В Бога он верил неистово, хотя на людях своей верой не кичился. Молился он исключительно дома, где у него в переднем углу находилась божница в виде киота с иконами, перед которыми постоянно горела лампадка. Под киотом на небольшом столике лежали молитвенники, курился ладан, порой стояли блюдца с поминальными просвирами и горели воткнутые в пшено свечи.

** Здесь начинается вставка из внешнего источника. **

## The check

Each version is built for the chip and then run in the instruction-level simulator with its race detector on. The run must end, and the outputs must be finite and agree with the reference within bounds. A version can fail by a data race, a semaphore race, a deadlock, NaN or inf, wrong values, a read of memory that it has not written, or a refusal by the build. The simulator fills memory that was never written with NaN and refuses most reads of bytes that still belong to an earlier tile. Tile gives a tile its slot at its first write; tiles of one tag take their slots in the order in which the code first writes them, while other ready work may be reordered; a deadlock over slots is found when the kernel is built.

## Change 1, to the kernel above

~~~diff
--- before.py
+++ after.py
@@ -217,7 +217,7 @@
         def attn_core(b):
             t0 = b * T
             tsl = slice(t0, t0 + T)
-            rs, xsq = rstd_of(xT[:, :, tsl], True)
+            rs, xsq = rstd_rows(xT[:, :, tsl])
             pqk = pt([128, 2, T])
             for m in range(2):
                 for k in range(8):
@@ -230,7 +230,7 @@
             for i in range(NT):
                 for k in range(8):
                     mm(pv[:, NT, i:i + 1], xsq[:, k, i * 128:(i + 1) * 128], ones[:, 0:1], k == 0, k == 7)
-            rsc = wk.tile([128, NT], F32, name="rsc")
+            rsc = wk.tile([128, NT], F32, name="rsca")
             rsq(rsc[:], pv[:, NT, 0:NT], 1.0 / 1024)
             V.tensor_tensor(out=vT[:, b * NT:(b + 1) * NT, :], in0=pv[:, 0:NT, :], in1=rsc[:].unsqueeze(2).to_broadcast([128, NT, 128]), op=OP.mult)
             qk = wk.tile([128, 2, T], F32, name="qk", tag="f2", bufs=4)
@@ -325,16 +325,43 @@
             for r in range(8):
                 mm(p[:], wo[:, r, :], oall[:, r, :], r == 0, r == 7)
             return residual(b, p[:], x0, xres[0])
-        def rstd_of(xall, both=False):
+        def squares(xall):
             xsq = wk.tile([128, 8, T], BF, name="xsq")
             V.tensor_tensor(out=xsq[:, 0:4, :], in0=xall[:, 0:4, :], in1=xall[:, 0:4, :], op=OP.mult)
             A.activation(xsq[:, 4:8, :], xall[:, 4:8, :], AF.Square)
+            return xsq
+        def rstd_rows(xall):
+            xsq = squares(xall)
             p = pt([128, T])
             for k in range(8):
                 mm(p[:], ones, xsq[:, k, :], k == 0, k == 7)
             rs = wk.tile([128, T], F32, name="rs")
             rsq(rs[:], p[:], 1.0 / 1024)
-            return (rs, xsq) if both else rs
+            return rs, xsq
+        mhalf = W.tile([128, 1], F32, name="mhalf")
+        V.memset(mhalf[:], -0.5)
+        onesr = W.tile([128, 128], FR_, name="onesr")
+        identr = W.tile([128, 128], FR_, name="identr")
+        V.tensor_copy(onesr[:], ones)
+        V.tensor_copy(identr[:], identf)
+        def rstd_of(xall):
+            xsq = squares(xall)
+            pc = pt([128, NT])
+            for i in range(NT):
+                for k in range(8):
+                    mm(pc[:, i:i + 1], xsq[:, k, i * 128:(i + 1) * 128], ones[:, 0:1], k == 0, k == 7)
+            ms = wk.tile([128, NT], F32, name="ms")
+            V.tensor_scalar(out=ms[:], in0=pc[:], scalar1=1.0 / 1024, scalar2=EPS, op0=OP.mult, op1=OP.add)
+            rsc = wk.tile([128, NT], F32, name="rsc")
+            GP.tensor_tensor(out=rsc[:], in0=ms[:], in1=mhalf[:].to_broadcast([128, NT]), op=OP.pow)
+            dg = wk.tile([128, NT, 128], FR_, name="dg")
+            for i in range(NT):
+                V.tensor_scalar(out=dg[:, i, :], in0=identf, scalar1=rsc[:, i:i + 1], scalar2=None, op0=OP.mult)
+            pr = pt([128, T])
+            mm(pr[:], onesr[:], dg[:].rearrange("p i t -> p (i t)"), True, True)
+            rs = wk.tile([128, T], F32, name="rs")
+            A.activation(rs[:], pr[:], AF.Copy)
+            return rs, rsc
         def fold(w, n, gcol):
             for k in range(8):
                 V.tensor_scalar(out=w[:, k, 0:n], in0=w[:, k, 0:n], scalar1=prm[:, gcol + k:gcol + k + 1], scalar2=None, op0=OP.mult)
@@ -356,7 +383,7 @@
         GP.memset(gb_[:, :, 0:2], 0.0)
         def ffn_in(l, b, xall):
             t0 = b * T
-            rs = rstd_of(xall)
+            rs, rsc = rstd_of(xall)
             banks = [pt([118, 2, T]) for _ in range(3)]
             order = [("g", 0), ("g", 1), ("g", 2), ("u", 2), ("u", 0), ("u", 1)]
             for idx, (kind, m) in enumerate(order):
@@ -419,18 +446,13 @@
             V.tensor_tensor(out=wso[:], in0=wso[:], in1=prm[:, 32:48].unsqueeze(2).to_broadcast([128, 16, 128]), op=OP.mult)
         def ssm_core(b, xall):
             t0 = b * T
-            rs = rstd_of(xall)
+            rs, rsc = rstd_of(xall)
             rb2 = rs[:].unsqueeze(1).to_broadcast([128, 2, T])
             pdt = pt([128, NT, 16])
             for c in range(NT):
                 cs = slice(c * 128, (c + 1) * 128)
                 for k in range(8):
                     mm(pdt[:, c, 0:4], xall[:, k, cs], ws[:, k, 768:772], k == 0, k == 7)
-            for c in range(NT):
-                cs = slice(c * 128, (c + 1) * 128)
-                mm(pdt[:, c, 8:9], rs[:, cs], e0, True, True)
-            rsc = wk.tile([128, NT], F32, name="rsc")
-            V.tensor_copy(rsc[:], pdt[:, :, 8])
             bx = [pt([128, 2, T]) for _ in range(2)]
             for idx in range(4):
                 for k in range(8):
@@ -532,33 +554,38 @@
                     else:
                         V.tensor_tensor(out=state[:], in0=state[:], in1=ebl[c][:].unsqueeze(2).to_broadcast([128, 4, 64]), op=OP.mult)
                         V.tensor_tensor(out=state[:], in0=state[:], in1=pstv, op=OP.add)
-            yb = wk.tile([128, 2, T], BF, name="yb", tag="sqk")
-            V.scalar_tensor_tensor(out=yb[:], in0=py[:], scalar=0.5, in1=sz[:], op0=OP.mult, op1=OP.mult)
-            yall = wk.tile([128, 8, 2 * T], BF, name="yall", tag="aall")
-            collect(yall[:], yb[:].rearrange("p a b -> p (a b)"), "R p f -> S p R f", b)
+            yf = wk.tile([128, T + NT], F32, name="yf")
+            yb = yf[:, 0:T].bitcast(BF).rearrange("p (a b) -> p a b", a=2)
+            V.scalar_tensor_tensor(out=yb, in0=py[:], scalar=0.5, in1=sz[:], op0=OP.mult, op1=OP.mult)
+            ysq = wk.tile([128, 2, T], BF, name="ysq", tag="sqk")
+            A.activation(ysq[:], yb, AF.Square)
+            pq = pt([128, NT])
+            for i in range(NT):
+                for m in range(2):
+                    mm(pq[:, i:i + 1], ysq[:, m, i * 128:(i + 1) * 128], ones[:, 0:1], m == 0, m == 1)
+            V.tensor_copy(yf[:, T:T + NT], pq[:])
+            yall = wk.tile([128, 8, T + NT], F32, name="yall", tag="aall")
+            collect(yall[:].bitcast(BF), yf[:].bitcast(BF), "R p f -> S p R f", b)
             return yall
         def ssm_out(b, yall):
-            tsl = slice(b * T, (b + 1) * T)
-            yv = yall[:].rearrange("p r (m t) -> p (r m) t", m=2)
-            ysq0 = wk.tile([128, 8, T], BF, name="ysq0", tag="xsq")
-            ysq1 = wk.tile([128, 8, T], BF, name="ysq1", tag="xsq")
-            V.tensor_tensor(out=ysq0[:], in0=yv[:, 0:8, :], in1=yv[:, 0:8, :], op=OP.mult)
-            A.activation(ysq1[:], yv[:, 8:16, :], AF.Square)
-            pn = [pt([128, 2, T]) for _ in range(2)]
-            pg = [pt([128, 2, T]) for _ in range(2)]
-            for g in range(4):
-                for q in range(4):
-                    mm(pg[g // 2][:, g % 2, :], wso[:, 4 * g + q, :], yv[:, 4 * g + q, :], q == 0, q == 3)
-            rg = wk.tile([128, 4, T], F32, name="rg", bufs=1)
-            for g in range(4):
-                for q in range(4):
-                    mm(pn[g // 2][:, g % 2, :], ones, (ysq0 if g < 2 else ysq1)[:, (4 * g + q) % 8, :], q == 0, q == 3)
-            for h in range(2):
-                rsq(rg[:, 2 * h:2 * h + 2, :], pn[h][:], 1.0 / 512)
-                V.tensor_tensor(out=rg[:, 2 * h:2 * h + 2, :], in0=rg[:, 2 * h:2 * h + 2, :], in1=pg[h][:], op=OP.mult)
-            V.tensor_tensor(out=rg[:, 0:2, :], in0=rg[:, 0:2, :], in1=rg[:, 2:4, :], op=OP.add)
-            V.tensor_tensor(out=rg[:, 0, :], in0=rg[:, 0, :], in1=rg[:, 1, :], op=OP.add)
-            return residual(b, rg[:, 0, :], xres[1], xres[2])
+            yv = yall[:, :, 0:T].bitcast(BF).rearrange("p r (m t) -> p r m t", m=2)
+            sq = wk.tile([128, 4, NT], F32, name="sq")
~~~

Потом появилась в доме Христя, дочь зверовика Сеньки Левашова. Ей тогда едва исполнилось пятнадцать, но, так как в тот момент подходящей партии больше не было, пришлось жениться на ней. Христя оказалась женщиной послушной и разумной. Она быстро освоилась и принялась за хозяйство. У нее и печь всегда была натоплена, и в горенке чисто, и обед вовремя приготовлен. Вечно у нее что-то там шкворчало да томилось на печи, что-то булькало да убивало великими запахами еды. Даже хлеб сама пекла из гречушника, который намолол на своей ручной мельнице Фрол. «Ой, што деетца – архиерей женитца…» – часто изумлялся молодой мужик, с любовью глядя на то, как старается его тунгуска. Жаворонки, конечно, стряпать, как его матушка, или же там курник испечь она не могла – не их то еда, – но зато оленьи отбивные у нее получались знатные – за уши потом не оторвешь. Также вкусно она могла и губу сохатого приготовить, и рябцов в брусничном соку потушить, а еще глухарька целиком в котле сварганить… Ручонки у нее тонкие, но в жамок тесто ловко смесит. И слеван научилась готовить, который обожали в семье Савельевых. Это их гураны приучили, когда они пытались прижиться в Забайкалье, но откуда пришлось быстро тикать, потому как там какая-то промышленная стройка разворачивалась. Бывало, набегается тунгусочка по двору – лицо станет темным от ветра да загара. Гдей ты так носишься – вон ведь как лицо-та зыбыгало, скажет ей Фрол.